The characters she encounters in her dealings with institutions small and large are themselves double presences, displaying personal authority while also equally representing and conveying the power of the institutions within which they work. Though they’re plausible characters in realistic situations, they’re above all emblematic—reflections of Chantel’s inner life, amplifications and ramifications of her conflicts and confusions. Chantel’s knowledge is inseparable from power, as seen in school scenes or another sequence, both comedic and painful, in which she and two female friends discuss sexual matters with a misguided, or, rather, unguided confidence that reflects hearsay rather than education; it reflects all that they aren’t being told by parents or teachers or the media.

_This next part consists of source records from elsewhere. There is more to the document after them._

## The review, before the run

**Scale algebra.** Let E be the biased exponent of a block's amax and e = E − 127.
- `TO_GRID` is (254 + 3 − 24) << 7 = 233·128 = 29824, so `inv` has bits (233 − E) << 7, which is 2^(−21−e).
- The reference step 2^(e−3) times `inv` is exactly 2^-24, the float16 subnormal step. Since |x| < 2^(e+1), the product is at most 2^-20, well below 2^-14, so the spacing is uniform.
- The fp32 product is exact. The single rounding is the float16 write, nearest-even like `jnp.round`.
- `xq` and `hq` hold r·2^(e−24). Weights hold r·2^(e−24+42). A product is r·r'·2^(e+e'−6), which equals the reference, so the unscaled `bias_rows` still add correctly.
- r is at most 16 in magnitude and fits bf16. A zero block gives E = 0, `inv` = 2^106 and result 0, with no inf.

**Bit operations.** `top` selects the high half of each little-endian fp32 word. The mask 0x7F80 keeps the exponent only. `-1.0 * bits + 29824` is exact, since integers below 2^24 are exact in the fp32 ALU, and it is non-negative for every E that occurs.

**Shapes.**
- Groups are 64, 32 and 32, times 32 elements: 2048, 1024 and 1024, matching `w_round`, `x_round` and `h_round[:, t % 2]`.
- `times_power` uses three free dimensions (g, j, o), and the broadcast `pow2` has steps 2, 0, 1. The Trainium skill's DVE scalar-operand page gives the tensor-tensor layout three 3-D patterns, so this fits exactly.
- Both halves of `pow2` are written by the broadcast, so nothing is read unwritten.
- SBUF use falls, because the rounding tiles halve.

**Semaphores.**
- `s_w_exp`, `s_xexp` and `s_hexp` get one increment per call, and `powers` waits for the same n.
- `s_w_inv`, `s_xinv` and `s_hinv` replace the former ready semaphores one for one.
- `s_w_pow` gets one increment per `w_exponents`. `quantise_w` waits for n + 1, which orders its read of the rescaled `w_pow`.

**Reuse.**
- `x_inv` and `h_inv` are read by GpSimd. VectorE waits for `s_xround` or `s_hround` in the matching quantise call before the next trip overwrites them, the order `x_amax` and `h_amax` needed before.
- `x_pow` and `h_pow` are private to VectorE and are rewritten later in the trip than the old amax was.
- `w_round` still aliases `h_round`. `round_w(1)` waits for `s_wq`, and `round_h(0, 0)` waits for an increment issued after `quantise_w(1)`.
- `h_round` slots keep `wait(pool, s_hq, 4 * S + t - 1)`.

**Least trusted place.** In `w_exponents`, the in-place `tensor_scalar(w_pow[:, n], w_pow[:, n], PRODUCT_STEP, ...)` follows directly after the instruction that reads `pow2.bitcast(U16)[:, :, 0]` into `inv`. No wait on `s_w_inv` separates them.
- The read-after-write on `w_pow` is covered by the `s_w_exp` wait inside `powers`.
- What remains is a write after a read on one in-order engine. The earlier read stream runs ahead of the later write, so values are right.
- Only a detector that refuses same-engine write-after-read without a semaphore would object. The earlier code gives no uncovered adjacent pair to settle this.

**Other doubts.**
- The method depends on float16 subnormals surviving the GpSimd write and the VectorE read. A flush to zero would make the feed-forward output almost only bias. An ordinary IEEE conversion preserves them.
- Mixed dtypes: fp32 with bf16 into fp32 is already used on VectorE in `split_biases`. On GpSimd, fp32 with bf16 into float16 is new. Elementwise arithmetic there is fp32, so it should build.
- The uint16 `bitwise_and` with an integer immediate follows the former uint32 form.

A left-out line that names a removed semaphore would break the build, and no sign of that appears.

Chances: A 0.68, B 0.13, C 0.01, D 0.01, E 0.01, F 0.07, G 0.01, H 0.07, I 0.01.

In effect, “Just Another Girl on the I.R.T.” is a documentary of subjectivity, an outward view of the inner life of a young black woman—of a person who, by the sheer fact of those three descriptors, is subjected to relations of power and of control, and faces conflicts of a political nature in the course of her daily life. Harris brings to the fore a character who’s no abstraction but has abstraction forced upon her, who, with her very identity (rather, identities), is born into conflict, is thrust into a public life and a symbolic role that reflects back into her sense of self and plays an integral part in the formation of her character. In spotlighting a protagonist who’s a young black woman, Harris is also spotlighting a society in which young black women aren’t considered, or allowed to be, the protagonists in their own stories. In lieu of a title card saying “The End,” Harris places one with the title of the film and an epigram that she signs in her own name: “A Film Hollywood Dared Not Do.” It turns out that even the independent-film community dared not do another film like it.